Segment Open

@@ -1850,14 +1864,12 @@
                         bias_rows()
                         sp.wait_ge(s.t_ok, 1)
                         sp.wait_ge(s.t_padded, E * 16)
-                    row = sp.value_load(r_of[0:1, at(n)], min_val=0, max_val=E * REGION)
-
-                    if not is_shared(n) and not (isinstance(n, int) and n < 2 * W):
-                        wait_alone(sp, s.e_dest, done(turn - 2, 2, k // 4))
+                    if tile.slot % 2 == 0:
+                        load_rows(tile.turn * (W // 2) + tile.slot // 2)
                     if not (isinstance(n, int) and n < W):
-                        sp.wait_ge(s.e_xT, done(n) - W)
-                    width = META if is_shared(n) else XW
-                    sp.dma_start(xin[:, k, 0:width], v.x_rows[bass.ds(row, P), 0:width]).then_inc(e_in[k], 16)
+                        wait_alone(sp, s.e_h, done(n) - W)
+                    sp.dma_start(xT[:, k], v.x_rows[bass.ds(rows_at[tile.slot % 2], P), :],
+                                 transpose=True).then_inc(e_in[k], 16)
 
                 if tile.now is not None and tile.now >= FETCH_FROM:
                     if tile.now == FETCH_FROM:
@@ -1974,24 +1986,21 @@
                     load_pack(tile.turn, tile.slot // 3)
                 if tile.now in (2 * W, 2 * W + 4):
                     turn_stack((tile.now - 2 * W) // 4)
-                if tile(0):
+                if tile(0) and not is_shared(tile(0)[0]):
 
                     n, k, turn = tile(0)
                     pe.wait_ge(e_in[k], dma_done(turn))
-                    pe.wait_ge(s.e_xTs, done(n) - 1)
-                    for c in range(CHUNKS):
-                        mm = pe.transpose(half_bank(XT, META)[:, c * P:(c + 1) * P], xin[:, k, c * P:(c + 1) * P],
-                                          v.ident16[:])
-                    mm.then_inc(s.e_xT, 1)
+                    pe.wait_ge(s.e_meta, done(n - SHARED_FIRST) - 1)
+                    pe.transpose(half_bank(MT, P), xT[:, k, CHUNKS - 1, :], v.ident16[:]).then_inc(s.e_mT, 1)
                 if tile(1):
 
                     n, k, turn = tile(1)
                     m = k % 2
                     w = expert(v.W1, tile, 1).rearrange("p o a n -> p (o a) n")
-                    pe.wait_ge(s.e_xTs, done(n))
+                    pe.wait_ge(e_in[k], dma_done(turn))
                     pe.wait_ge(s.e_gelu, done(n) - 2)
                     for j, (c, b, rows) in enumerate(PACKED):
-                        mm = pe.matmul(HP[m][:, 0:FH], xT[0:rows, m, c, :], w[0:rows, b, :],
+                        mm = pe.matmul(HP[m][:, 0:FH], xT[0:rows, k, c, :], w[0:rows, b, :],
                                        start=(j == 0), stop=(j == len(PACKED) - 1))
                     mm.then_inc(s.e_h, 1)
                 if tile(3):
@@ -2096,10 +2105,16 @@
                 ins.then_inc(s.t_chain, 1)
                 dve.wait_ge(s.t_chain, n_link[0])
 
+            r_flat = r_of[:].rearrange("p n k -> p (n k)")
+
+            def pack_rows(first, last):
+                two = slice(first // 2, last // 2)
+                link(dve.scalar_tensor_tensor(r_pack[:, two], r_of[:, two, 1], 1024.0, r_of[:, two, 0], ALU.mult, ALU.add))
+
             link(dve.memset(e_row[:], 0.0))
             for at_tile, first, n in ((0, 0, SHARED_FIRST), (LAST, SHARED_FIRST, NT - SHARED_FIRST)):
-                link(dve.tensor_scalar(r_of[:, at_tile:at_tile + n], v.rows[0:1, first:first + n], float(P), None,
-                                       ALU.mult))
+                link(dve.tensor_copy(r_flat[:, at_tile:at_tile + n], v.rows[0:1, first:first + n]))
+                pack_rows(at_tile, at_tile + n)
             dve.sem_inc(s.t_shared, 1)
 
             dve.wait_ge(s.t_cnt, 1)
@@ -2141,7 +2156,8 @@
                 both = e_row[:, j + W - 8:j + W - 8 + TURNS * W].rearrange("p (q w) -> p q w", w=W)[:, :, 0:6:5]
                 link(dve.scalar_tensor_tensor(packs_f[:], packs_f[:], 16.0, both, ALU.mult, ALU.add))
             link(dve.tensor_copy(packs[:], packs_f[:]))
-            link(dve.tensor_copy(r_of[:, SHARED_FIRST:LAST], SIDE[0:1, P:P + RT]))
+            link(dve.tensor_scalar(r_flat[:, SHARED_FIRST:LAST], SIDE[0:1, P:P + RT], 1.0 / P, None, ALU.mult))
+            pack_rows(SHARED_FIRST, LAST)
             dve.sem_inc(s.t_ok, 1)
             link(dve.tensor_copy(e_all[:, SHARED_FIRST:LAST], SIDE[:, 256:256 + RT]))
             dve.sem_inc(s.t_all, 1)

Segment Closed
Segment Open

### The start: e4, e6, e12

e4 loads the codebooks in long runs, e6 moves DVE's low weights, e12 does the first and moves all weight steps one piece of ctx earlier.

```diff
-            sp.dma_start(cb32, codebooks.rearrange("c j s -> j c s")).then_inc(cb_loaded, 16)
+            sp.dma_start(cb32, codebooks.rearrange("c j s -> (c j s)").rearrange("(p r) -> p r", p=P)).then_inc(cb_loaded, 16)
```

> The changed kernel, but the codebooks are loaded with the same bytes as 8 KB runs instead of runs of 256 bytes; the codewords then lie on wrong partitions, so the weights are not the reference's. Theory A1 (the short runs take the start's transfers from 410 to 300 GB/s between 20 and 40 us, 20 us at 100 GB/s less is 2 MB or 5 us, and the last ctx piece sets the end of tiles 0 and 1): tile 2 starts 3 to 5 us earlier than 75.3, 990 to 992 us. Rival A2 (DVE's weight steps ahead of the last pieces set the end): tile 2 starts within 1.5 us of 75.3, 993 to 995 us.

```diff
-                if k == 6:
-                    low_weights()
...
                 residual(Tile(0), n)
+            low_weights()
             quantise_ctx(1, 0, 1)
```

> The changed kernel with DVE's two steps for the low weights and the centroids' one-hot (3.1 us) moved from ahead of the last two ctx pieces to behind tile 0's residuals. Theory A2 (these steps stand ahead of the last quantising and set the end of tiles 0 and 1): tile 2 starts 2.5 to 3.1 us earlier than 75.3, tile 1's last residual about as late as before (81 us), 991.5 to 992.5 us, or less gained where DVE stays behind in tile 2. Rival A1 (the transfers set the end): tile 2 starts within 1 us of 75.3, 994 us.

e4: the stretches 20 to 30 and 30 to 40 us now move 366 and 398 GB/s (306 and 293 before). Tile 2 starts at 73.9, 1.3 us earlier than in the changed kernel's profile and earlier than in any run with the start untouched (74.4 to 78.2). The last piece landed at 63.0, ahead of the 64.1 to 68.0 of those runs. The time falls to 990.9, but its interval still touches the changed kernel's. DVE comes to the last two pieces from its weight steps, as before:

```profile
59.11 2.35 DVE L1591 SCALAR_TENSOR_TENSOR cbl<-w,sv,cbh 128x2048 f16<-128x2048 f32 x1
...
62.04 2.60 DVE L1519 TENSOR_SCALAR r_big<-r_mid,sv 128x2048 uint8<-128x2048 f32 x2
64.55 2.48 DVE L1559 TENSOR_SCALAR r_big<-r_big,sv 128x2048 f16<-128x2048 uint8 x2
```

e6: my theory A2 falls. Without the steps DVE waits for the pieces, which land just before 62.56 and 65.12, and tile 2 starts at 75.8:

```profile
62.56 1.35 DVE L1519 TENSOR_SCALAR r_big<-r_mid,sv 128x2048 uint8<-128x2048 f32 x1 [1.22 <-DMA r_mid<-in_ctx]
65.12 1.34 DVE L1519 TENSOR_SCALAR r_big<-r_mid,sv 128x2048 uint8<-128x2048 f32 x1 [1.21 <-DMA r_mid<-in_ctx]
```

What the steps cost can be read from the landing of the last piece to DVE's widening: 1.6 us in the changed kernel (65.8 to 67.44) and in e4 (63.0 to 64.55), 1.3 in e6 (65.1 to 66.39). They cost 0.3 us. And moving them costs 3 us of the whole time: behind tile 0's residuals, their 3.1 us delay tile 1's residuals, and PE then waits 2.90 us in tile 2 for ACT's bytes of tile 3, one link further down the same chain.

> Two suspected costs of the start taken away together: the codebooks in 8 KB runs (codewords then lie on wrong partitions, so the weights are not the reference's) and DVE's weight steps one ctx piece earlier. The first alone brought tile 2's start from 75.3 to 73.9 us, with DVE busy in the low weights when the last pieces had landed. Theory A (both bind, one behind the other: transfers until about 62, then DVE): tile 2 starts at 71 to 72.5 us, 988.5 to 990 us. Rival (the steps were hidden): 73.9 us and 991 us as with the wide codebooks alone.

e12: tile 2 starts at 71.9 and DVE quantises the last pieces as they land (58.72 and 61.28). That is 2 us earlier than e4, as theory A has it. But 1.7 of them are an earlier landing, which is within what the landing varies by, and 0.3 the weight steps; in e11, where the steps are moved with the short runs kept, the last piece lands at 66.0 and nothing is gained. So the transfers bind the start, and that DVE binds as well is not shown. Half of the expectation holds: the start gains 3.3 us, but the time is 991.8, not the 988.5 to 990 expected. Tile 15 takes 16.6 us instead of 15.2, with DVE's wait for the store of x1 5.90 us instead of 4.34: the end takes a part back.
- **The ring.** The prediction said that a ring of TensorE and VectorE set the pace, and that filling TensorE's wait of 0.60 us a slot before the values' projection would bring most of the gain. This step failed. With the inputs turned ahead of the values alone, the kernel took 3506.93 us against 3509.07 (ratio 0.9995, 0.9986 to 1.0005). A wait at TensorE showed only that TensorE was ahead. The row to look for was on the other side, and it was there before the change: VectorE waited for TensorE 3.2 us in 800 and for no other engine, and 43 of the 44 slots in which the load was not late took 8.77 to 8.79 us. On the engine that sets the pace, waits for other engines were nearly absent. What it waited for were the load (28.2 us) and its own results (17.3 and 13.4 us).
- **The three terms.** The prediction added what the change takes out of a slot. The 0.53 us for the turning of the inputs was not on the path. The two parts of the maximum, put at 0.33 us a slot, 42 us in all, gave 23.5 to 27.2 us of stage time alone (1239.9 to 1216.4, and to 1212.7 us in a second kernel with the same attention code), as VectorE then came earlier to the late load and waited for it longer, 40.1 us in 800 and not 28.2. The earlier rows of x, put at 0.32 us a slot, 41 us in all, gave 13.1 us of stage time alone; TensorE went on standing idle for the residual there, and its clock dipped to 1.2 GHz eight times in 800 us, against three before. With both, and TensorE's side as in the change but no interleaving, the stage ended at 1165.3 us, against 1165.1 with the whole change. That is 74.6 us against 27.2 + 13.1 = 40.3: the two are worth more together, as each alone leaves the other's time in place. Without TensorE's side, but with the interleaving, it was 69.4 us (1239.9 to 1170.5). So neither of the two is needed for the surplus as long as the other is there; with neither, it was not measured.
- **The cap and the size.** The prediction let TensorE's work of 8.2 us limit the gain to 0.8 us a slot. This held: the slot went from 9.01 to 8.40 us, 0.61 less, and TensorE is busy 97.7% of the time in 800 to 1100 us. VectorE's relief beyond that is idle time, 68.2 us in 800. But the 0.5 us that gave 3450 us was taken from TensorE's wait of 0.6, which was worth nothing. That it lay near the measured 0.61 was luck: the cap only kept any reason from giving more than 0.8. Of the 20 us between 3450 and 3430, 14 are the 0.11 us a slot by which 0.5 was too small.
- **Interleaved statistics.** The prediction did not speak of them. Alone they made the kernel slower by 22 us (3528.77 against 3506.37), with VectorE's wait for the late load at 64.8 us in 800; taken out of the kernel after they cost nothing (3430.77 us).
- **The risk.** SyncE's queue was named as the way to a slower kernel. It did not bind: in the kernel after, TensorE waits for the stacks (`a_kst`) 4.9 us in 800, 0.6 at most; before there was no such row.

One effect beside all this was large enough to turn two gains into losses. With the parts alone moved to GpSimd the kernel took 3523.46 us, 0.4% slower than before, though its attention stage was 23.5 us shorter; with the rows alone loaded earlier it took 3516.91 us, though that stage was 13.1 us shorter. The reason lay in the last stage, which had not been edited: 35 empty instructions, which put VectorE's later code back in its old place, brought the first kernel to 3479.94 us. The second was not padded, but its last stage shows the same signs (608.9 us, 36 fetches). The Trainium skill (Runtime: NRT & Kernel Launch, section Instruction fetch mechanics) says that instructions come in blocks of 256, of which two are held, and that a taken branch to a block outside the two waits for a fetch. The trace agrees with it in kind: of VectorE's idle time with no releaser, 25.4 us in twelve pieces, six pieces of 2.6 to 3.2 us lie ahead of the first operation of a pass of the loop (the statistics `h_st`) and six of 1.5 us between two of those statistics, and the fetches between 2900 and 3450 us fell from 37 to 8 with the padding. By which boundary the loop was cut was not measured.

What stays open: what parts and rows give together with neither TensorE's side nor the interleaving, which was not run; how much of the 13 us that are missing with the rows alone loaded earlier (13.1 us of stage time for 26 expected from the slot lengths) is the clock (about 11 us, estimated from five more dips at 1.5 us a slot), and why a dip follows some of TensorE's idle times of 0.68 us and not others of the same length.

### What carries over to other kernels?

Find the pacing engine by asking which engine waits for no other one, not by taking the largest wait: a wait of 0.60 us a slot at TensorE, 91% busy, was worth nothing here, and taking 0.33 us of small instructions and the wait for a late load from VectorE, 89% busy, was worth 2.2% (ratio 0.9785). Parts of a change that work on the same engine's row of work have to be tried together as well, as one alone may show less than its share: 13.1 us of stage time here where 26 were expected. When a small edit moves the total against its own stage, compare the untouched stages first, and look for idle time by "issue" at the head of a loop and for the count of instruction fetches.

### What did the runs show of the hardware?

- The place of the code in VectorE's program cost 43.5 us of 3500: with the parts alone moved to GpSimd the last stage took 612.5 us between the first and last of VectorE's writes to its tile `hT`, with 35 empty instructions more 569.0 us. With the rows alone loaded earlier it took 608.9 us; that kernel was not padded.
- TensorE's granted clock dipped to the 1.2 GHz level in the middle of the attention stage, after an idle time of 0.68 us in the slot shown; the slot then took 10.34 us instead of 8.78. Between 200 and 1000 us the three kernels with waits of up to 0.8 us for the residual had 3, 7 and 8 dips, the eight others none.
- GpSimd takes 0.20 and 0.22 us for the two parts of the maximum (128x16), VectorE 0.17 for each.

Segment Closed

→ **Exercise details**
Tally the lines of the data that hold the string "kernels". Answer with the number and nothing more.

→ **Result**
2